Gerçekten de buz devinin özellikleri şaşırtıcı nitelikte. Uranüs, 98 derece eğimli olması nedeniyle, ekvatoru neredeyse yörüngesinde dik açıda olan tek gezegen. Uranüs’te bir gün, gezegenin kendi ekseni etrafında dönüş süresi olan yaklaşık 17 saat sürüyor. Güneş etrafındaki yörüngesi ise Dünya yılı olarak 84 yılda tamamlanıyor. “Voyager 2’nin [1986’daki] geçişi sırasında, Uranüs’ün manyetosferi uydu yörüngelerini oluşturan düzlemden yaklaşık 59 derece eğimliydi,” diye açıkladı Cartwright. “Dolayısıyla, manyetik alanın da çeşitli eğimleri mevcut.”

Uranüs ve manyetik alan çizgileri uydulardan daha hızlı döner, böylece manyetik alan çizgileri sürekli uyduların üzerinden geçer. Bu da, gezegenin manyetik alanından kaynaklanan yüklü parçacıkların, uyduların arka yüzeyine çarptığını düşündürüyordu. Bu yüklü parçacıklar, uyduların arka yüzeylerinde birikmeli, radyasyonu dağıtarak o yüzeyin daha karanlık görünmesine neden olmalıydı.

Çalışmanın arkasındaki bilim insanları, Hubble’ın ultraviyole yeteneklerini kullanarak, Ariel ve Umbriel’in önde ve arkadaki yarı kürelerinin aslında parlaklık açısından çok benzer olduğunu keşfetti. Titania ve Oberon içinse beklenenin tam tersi bir sonuç çıktı. İki dış uydunun öndeki yarı küreleri, arkadaki yarı kürelerine nazaran daha karanlık ve kırmızımtrak görüldü.
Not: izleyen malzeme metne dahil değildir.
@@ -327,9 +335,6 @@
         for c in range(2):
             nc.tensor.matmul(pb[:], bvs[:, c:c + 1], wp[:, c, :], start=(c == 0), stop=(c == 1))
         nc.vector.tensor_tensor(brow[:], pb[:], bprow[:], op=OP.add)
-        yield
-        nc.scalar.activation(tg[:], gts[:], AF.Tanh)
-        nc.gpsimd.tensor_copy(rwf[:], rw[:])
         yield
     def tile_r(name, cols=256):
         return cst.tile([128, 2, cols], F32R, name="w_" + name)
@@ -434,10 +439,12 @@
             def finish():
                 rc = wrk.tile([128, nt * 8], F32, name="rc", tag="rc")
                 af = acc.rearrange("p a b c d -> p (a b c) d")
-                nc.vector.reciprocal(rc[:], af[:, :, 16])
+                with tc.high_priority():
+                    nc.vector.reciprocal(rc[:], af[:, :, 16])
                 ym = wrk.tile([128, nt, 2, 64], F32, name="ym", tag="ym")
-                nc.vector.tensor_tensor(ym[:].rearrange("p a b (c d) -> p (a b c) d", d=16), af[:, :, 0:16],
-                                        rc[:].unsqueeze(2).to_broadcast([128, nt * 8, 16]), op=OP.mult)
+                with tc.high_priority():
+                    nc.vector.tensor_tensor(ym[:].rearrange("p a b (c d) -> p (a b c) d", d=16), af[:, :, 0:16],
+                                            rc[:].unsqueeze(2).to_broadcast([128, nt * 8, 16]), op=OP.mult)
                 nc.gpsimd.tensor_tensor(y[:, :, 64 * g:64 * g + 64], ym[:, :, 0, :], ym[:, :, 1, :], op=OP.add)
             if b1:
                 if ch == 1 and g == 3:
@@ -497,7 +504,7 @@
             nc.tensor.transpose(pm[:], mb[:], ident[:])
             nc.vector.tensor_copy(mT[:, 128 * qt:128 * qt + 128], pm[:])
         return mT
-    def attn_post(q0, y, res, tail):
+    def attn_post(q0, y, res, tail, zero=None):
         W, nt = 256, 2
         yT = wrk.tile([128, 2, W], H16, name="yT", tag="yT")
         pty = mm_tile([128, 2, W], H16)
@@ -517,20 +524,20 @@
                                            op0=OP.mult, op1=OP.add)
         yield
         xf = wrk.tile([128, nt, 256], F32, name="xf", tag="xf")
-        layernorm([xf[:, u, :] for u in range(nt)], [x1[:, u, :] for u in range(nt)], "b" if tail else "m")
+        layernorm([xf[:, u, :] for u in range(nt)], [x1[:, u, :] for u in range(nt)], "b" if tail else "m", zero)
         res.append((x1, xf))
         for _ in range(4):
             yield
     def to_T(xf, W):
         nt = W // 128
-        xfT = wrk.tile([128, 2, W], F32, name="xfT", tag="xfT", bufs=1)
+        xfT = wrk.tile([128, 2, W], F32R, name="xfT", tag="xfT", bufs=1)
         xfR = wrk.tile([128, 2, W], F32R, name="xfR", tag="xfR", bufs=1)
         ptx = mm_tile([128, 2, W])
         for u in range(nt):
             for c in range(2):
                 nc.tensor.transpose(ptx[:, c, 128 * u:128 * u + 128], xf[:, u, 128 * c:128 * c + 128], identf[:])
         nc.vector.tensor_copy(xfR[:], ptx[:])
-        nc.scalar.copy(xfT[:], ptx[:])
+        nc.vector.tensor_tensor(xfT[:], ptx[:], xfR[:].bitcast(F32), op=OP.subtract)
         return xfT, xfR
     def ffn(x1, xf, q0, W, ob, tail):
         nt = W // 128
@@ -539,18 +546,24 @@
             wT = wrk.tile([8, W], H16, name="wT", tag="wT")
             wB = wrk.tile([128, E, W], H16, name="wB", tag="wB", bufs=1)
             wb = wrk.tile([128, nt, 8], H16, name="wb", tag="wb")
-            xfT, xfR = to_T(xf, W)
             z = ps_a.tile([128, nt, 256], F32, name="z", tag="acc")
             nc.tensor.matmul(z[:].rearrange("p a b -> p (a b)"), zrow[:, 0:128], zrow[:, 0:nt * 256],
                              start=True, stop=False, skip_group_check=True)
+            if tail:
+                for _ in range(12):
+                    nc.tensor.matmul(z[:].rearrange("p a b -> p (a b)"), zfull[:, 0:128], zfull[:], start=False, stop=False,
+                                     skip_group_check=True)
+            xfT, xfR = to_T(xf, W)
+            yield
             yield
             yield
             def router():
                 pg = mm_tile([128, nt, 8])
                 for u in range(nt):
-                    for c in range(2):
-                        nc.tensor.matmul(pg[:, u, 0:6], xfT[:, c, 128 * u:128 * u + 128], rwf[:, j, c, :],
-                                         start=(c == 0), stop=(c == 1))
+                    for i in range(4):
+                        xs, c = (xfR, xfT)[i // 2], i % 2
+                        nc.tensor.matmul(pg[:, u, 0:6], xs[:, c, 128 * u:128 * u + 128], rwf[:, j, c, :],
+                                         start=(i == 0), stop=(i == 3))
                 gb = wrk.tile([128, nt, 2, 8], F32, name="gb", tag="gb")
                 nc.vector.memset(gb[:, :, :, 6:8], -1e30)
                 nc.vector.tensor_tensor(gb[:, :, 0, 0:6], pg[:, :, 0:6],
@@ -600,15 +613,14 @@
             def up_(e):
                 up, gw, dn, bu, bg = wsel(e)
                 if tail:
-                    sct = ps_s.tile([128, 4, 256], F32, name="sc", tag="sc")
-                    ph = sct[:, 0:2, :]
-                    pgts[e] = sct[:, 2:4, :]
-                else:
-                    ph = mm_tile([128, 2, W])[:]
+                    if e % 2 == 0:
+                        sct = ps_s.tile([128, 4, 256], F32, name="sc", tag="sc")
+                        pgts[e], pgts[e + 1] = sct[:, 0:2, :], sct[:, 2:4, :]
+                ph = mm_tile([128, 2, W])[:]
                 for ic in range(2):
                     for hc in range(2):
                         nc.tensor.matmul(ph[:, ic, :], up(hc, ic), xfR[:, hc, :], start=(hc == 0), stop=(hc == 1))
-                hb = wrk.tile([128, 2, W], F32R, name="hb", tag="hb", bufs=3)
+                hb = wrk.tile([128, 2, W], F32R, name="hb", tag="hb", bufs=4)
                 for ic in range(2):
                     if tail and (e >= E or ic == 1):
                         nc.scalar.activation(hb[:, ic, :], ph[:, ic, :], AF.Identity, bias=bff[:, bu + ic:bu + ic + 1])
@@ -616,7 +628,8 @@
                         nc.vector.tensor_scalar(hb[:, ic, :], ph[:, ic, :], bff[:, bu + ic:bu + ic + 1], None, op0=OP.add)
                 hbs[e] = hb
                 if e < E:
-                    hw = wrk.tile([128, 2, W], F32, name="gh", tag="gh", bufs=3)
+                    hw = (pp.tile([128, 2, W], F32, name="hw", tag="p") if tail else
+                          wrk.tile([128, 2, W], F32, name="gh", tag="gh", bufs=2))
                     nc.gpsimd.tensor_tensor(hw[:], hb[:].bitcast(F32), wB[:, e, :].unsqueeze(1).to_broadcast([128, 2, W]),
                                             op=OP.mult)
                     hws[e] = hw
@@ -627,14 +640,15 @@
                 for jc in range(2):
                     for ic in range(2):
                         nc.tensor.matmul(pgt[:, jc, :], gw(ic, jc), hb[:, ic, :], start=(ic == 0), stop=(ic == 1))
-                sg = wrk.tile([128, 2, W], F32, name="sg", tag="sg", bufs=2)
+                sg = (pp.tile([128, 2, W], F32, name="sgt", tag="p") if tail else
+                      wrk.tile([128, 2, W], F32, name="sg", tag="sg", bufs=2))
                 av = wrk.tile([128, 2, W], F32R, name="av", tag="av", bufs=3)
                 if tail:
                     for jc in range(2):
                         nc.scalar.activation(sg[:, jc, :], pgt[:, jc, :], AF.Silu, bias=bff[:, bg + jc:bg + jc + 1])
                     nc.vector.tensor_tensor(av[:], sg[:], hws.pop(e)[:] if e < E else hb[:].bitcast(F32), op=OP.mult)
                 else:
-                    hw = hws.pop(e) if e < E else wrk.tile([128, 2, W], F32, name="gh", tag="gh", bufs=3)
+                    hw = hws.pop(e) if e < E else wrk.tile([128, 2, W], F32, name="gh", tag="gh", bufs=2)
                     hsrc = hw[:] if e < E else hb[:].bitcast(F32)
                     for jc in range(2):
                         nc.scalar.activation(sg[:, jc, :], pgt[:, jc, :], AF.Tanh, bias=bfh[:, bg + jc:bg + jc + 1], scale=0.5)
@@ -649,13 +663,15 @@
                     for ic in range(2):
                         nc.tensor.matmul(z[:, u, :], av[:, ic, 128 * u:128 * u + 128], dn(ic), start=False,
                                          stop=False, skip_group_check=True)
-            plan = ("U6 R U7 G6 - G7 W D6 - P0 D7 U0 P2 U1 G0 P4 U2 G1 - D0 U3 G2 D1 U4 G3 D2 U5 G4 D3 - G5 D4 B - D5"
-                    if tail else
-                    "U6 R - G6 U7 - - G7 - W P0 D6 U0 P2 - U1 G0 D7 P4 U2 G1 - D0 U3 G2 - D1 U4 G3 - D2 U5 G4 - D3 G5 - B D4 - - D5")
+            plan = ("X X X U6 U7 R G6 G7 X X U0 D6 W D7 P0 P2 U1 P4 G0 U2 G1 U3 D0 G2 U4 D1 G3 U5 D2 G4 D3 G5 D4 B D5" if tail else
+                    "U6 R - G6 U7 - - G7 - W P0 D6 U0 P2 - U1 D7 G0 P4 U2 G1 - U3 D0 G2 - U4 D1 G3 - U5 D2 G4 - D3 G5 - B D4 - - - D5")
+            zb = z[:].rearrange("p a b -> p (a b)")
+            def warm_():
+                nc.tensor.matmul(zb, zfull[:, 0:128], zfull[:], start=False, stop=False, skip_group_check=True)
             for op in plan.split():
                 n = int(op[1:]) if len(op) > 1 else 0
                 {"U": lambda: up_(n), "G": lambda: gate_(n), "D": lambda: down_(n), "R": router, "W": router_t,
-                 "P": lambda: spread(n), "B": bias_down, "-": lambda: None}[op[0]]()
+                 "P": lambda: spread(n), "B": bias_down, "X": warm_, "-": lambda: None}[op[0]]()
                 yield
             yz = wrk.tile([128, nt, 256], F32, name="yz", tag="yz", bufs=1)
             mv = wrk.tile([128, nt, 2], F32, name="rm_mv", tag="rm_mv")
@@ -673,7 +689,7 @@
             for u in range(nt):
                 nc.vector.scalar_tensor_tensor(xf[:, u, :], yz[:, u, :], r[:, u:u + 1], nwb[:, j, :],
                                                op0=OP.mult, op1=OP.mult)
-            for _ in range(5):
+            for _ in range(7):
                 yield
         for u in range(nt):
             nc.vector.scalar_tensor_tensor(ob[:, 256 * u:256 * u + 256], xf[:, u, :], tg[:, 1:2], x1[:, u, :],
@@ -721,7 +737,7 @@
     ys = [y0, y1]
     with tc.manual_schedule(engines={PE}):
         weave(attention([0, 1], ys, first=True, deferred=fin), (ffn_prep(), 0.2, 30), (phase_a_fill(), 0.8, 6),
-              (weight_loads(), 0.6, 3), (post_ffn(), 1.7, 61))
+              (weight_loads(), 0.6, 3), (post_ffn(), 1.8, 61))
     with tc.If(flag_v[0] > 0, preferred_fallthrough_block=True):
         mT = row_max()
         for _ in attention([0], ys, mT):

Bu tuhaf olguyu açıklamak için bir teori geliştirdiler. Uranüs’ün düzensiz uyduları, tuhaf yörüngelere sahip küçük ve uzak gökcisimleri, sürekli mikrometeorlarla çarpışıyor ve bu maddelerin bir kısmını Uranüs’ün etrafındaki yörüngede saçıyor. Milyonlarca yıl boyunca bu madde, Titania ve Oberon’un yörüngelerine doğru içeriye doğru hareket ediyor.

Uydular Uranüs etrafında dönerken, bu tozu “Otoyolda bir arabayı sürerken ön camınıza vuran böcekler gibi” toplar, bu da Space Telescope Science Institute’un bir açıklamasına göre olabilir. Bu birikim, Titania ve Oberon’un daha karanlık ve kırmızımtrak görünmesine sebep olabilir. “Yani bu, farklı bir açıklamayı destekliyor,” dedi Cartwright. “Bu, toz birikimi. Bu hipoteze bile girmeyi beklemiyordum ama bilirsiniz, veriler sizi her zaman şaşırtır.”

Ariel ve Umbriel hakkında ise, belki de Uranüs’ün manyetosferi onlarla da etkileşime giriyor, ancak bu etkileşim, beklenen parlak ve karanlık yüz farkının oluşmasına yol açmıyor olabilir. Bu yeni keşif, Uranüs ve sistemini daha da gizemli hale getiriyor.